殿中顿时哗然更甚,揣测、惊疑、甚至幸灾乐祸,无数道目光在陆九川与赵允郴之间来回逡巡。明明陆九川平日里与谁都是好言相待,怎么会突然说起赵家?
在众目睽睽中,陆九川双手将丹书铁券又举高几分,深深叩首,“臣无颜再立于朝堂,更无颜教导皇子。恳请陛下准许臣卸去太子少傅一职,闭门思过,以待陛下发落!此丹书铁券,臣亦不敢再留,请陛下收回!”

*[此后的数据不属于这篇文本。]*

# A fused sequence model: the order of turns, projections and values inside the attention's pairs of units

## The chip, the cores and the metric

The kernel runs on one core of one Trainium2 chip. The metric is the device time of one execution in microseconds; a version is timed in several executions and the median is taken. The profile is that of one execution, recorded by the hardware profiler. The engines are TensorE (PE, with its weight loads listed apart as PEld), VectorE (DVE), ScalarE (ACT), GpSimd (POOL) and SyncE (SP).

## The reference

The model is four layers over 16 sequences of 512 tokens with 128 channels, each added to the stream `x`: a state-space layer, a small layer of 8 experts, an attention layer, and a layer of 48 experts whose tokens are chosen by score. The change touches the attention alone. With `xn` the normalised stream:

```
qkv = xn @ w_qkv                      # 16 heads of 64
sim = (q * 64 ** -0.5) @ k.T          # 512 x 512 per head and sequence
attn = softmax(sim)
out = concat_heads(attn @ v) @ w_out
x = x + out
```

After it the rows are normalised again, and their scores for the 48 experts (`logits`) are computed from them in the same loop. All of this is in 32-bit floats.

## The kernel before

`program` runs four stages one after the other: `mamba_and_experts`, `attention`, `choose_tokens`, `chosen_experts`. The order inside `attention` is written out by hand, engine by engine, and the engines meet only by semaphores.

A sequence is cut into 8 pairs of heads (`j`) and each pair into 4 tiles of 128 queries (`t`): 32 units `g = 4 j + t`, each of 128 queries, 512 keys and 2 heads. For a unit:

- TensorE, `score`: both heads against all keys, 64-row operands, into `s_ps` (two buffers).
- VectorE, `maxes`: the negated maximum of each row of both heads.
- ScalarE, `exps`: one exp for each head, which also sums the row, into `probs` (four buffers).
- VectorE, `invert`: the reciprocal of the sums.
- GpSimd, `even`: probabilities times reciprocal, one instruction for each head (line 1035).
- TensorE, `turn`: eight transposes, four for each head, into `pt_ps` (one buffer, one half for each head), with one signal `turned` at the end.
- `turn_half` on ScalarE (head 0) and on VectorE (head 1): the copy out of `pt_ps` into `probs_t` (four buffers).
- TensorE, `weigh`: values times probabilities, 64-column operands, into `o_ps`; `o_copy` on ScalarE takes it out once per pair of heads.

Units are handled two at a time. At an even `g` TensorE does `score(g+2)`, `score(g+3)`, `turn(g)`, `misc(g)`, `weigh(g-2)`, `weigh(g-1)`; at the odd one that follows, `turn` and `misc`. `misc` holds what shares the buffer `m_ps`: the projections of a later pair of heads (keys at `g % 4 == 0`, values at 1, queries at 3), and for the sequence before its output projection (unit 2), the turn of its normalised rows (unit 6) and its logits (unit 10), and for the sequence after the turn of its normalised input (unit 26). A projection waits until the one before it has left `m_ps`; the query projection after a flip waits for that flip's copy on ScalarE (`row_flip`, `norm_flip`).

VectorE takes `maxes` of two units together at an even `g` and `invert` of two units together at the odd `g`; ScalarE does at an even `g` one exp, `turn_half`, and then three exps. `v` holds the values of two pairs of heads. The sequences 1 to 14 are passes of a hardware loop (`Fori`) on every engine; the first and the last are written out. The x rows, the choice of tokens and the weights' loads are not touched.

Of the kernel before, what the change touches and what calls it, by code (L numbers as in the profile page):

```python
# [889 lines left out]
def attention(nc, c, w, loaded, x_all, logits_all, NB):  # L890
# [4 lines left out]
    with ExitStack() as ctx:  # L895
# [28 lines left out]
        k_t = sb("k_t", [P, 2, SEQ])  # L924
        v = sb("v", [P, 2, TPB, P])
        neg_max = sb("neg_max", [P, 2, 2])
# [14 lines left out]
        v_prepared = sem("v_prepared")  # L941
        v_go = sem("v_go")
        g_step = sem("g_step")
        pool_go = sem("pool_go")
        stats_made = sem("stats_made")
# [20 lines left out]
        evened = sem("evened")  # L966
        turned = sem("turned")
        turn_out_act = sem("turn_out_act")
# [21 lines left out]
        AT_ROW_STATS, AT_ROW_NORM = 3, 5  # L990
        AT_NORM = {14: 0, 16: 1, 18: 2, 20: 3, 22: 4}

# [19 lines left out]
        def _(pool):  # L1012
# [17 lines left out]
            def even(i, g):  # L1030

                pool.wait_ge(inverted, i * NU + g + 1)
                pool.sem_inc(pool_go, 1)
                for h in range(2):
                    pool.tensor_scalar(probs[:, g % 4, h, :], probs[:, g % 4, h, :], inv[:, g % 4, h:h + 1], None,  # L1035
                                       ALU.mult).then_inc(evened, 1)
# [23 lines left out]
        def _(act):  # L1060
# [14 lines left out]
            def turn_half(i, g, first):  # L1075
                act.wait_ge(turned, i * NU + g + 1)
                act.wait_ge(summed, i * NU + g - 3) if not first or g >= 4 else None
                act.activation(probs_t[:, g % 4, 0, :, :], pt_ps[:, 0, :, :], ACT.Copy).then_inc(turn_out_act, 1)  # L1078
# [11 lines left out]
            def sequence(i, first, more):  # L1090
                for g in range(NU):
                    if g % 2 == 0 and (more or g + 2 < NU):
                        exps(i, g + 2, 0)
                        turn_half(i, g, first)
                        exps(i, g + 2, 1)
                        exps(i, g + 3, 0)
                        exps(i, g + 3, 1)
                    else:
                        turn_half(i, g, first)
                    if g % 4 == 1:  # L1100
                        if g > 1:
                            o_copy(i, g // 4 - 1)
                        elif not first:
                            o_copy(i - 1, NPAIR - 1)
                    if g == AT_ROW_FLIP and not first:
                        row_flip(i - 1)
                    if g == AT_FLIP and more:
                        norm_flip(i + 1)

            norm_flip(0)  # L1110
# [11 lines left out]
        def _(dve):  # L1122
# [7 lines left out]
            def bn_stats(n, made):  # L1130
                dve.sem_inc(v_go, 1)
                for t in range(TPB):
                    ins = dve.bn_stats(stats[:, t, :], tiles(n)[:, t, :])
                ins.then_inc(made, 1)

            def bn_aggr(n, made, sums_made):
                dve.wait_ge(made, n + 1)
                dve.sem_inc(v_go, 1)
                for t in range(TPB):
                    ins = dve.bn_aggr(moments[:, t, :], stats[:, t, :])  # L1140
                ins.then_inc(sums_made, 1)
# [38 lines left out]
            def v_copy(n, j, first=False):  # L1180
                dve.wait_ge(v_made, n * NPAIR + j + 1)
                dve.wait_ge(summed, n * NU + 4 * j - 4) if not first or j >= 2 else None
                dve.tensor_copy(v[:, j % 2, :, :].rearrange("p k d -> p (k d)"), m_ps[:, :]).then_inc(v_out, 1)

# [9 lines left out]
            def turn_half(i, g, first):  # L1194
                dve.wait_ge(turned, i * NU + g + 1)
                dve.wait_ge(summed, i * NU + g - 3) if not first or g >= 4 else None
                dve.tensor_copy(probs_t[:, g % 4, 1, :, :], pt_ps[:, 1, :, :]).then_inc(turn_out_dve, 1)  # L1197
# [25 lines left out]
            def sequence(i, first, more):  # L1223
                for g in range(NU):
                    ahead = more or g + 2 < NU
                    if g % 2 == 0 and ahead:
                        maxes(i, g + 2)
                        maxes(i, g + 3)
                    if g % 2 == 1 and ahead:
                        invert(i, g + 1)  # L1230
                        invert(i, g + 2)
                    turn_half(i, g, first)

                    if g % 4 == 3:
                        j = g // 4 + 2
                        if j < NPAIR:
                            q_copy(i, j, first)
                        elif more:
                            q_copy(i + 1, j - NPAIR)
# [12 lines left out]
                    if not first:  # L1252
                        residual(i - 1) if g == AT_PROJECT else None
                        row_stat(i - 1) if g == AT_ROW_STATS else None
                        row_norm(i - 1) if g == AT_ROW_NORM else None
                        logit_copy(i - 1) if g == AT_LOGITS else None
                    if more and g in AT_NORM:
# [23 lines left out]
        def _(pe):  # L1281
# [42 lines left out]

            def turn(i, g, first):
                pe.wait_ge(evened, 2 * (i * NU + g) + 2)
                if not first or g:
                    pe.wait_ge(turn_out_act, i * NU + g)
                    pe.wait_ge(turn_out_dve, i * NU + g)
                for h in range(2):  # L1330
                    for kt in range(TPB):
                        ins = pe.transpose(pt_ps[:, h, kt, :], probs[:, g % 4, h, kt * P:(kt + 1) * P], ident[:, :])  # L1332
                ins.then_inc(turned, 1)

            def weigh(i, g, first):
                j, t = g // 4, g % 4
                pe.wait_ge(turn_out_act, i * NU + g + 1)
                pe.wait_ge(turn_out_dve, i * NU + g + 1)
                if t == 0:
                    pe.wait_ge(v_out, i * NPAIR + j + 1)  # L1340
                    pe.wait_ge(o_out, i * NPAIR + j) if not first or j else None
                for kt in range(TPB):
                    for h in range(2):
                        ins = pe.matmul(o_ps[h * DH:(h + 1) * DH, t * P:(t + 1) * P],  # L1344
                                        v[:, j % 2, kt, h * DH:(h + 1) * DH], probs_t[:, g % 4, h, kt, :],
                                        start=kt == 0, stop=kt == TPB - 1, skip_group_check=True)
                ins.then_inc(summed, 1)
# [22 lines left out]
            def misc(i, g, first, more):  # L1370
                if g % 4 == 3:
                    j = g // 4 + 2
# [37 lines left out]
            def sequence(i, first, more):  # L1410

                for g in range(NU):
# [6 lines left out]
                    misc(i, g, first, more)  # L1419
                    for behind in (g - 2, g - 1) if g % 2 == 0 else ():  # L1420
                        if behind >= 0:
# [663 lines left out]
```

这一番话掷地有声,霎时间,整个偏殿都安静下来,所有人都屏息凝神,等着上位者的反应。
萧桓沉默良久,目光缓缓扫过全场。只见众臣或低头避视,或窃窃私语,竟无一人站出来说话。他心中涌起一阵难以言喻的失落,最终将视线落回那个跪得笔直的身影上。
话一开口便是责备,“九川,你今日此举,太过唐突了。“教导皇子乃国之重务,岂容你如此儿戏?朝堂之上,岂能如此意气用事?你身为少傅,更当为皇子表率。”
众人静静听着皇帝做出的判决,暗地里交换着眼神,陛下果真还是器重少傅大人的,这样的情况,竟也只是不轻不重地责备几句。
“不过你既提出卸职,”萧桓话锋一转,“朕准你暂卸太子少傅一职,回府静思,这丹书铁券……”
皇帝的目光又落回在了被高高举起的丹书铁券上,“这是朕感念你昔日从龙之功所赐,赐出去的东西,断无收回之理,你且带回去,好好想想今日的得失。”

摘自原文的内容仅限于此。